Our second unsolved problem; correctly dealing with uncertainty.
In a way the problem is us humans. We are bad at dealing with uncertainty. Our friend on the left is a pigeon whose brain is wired for it. Some wonderful work by Walter Herbranson at Whitman College shows when it comes to reasoning in the face of uncertainty pigeons are better than most humans, including most math professors.
Our brains are just not wired for it. Even when we SEE the data. Lone Star has done research on how humans express uncertainty, how we understand it, and how we make decisions in the face of it. Our work showed people are only good at this under very narrow conditions.
For example, they can only reliably answer Little Questions™. And, while our work (and work done by Doug Hubbard) shows that training can improve most people’s ability to estimate spans of uncertainty, that ONLY applies to these narrow, Little Questions. In fact, our research shows university education in probability and statistics doesn’t help people improve much, and may make some of us dumber.
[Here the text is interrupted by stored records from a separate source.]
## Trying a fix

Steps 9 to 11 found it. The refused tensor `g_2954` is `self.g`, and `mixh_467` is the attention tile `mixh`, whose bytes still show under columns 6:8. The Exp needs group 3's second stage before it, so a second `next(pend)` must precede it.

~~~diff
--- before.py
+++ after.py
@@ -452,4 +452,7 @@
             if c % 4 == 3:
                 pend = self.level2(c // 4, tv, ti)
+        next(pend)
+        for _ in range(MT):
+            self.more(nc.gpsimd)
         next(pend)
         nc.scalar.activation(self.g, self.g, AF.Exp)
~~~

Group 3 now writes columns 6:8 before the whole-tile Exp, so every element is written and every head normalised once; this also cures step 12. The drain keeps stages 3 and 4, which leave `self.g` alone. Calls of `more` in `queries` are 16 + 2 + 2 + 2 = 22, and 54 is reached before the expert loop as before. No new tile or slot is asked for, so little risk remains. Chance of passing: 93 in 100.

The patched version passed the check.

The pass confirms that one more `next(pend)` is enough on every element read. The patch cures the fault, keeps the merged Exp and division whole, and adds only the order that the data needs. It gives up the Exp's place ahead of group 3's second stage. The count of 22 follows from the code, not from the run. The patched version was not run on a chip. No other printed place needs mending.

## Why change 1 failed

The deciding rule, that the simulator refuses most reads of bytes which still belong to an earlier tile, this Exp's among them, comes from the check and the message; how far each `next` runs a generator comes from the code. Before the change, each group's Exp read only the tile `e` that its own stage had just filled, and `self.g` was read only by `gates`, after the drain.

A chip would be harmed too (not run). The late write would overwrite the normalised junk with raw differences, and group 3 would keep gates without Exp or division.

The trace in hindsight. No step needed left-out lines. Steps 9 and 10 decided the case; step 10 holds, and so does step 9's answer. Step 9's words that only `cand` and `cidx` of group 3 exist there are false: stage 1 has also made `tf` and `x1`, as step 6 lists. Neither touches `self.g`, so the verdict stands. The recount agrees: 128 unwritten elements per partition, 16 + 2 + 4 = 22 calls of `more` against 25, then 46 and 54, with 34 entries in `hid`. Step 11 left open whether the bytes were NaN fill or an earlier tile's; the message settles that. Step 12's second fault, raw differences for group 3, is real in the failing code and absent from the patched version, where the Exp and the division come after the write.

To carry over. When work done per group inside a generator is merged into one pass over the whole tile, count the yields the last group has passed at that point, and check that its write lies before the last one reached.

No matter how gifted you are, you probably aren’t very good at this.
Humans who are compared to pigeons in Herbranson’ s research are much better at probabilistic reasoning.
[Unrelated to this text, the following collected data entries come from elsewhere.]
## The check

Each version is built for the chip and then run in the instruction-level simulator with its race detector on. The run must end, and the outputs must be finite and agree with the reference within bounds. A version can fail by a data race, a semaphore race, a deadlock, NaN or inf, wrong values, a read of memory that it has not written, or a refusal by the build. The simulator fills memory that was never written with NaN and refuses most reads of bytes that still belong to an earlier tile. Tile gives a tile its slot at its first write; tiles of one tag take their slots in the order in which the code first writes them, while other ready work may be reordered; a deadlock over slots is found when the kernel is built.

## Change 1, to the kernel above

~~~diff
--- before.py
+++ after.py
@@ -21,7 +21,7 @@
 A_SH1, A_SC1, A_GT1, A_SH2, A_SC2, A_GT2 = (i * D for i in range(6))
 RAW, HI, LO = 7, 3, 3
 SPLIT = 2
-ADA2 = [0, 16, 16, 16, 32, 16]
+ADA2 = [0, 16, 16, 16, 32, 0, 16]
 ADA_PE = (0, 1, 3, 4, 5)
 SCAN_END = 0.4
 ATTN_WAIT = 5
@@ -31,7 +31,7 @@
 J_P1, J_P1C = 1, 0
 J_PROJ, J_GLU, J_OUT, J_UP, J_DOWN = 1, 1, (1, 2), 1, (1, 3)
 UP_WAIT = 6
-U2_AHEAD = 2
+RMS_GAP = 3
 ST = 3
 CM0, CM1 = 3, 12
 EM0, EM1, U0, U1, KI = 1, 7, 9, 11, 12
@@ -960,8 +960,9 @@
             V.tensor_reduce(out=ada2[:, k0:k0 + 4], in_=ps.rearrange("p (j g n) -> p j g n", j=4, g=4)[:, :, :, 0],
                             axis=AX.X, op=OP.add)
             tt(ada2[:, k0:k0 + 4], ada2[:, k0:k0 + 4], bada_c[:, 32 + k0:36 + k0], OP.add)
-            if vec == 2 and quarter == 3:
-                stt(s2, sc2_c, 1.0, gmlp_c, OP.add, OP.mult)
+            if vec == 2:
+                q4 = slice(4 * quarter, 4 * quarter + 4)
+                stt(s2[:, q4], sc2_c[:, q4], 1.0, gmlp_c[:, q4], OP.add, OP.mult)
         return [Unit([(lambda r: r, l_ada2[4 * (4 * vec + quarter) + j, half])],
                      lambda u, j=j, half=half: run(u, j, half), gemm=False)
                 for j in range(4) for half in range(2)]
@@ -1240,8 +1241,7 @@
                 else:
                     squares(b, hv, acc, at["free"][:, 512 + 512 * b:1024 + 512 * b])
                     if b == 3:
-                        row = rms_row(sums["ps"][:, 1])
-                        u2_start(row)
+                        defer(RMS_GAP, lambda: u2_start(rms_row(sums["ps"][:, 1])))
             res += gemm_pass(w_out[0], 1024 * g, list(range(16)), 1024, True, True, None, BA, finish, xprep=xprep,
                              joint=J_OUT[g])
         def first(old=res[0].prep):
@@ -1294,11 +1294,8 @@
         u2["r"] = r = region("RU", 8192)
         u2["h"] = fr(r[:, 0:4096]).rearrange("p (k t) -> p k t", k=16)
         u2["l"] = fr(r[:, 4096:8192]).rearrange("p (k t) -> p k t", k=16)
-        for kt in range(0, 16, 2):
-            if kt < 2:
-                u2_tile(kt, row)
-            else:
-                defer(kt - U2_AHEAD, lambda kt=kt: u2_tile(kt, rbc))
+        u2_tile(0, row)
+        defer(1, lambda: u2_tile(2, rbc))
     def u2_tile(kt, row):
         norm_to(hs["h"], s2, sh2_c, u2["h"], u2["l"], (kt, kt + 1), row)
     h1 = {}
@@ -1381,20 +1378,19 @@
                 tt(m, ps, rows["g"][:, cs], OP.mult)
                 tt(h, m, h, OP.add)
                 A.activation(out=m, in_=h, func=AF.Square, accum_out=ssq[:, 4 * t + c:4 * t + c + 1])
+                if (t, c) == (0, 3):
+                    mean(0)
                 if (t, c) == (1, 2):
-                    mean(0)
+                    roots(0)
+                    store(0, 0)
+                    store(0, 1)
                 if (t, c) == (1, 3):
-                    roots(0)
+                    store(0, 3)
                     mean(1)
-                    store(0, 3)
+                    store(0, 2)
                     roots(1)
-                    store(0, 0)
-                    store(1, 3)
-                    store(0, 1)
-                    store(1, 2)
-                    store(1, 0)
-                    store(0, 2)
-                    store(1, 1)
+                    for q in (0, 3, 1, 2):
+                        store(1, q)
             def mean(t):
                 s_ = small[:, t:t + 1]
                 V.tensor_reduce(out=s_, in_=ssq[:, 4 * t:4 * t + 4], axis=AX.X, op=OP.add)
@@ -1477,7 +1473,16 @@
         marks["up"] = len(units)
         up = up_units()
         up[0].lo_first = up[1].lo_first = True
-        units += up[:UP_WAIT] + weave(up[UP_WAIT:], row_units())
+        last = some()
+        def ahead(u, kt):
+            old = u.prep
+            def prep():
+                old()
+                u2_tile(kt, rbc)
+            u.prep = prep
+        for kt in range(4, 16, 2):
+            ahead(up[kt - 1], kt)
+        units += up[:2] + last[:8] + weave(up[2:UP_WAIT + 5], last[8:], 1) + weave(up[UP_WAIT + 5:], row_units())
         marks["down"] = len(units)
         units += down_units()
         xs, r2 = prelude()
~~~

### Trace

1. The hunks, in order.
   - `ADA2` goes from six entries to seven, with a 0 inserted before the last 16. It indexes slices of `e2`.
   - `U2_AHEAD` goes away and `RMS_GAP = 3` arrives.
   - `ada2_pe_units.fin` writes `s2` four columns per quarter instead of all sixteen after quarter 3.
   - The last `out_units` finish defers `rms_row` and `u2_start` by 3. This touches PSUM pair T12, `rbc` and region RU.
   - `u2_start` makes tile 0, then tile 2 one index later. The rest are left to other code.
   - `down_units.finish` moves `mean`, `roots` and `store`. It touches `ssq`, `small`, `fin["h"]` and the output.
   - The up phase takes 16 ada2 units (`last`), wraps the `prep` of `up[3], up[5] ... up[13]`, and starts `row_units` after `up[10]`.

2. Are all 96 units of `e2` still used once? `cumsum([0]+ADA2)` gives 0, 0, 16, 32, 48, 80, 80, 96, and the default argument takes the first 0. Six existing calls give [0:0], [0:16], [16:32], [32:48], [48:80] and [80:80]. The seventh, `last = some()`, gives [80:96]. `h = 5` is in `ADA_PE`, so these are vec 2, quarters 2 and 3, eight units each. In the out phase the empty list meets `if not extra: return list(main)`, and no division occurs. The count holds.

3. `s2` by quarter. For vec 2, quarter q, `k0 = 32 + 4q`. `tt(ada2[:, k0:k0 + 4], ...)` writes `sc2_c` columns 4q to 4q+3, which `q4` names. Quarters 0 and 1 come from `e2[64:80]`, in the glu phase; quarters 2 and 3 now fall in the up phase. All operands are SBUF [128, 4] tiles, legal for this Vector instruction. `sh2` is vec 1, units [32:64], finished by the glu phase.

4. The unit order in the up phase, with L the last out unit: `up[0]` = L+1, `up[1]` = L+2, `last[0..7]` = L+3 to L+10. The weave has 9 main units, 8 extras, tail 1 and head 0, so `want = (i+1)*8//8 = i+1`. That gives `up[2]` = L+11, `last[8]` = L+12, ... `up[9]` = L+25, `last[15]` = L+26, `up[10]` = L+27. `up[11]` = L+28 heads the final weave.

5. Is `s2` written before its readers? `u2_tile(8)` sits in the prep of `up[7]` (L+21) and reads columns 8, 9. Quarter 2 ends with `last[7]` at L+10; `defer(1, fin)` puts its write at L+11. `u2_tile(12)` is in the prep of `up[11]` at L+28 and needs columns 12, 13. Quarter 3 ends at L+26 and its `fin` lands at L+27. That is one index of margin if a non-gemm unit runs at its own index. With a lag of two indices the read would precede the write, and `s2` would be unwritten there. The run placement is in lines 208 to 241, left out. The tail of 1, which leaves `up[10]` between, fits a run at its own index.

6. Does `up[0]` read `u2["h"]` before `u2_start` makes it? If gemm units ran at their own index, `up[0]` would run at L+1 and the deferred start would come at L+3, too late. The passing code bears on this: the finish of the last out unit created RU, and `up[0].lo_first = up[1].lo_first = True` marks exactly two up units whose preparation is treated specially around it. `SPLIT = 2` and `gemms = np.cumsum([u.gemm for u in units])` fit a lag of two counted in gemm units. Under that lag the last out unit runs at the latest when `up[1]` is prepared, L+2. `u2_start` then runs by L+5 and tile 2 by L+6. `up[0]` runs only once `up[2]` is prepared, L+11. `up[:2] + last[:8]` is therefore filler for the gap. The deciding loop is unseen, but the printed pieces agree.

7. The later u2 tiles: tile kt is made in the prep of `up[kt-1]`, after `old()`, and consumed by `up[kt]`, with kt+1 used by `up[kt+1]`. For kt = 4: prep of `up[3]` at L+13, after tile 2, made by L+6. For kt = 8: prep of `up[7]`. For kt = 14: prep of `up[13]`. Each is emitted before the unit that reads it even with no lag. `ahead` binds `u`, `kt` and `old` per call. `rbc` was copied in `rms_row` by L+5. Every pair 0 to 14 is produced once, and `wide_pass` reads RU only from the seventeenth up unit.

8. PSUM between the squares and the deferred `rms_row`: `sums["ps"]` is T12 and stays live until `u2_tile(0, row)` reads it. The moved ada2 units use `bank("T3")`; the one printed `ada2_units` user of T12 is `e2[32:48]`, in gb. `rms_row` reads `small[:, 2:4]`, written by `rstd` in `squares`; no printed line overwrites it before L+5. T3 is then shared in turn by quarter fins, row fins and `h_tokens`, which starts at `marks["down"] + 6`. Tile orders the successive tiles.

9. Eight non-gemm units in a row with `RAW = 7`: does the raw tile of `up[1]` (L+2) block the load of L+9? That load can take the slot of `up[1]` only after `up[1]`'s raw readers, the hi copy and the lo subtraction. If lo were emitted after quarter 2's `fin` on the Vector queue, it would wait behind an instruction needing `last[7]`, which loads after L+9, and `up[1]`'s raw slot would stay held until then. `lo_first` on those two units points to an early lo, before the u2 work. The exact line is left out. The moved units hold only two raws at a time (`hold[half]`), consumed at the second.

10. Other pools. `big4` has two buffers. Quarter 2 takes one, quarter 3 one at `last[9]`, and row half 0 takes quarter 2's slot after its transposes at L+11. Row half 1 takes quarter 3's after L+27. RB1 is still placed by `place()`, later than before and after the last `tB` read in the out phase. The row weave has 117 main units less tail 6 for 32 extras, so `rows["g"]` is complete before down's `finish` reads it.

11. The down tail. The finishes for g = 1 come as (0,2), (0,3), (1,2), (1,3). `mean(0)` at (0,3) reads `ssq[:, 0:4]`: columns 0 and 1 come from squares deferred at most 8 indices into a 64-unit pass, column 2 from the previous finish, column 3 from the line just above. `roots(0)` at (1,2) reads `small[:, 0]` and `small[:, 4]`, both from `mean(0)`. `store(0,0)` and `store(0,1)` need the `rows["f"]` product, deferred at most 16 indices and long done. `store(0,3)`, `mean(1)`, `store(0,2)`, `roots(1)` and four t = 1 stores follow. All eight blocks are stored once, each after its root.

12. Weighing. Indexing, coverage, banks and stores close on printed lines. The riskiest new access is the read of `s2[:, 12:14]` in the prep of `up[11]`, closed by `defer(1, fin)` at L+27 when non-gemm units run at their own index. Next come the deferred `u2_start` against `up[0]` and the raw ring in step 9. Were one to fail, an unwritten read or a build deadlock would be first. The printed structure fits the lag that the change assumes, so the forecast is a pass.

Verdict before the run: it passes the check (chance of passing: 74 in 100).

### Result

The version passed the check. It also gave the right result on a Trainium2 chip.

Don’t feel bad. The problem Herbranson uses for pigeons stumped Paul Erdos. Erdos was the most prolific mathematician in history. He published about 1500 papers before he died in 1996. Some of his important work was in probabilistic methods. But, according to his biographer, he refused to believe the correct solution until shown the results of a Monte Carlo simulation.
If Erdos had a hard time being intuitive with the mathematics of uncertainty the rest of us don’t have much of a chance. Yet we must make decisions which incorporate uncertainty.
So, an unsolved problem is how to deal correctly with uncertainty when we do analytics and data science. This is really a collection of problems. Some are procedural, some related to visualizations, some are rooted in how we teach our students.
A great deal of this problem seems to relate to information theory and signal processing.
Those two disciplines have struggled for about 80 years with the problems of randomness and noise. We can learn a lot from them.
But we see data science practitioners “clean” their data without good rationale about what is “dirt” and what is “noise”, so it seems data science can still learn from signal processing and information theory. This problem is connected to our first problem; detecting and classifying types of data dirt.
In a global benchmarking project, we found this area to be one of the most troublesome. Spans of uncertainty are collected, ingested for analytics, computed, reported and used. At each step, benchmarking shows there are real challenges.
Dealing with uncertainty is the second unsolved problem.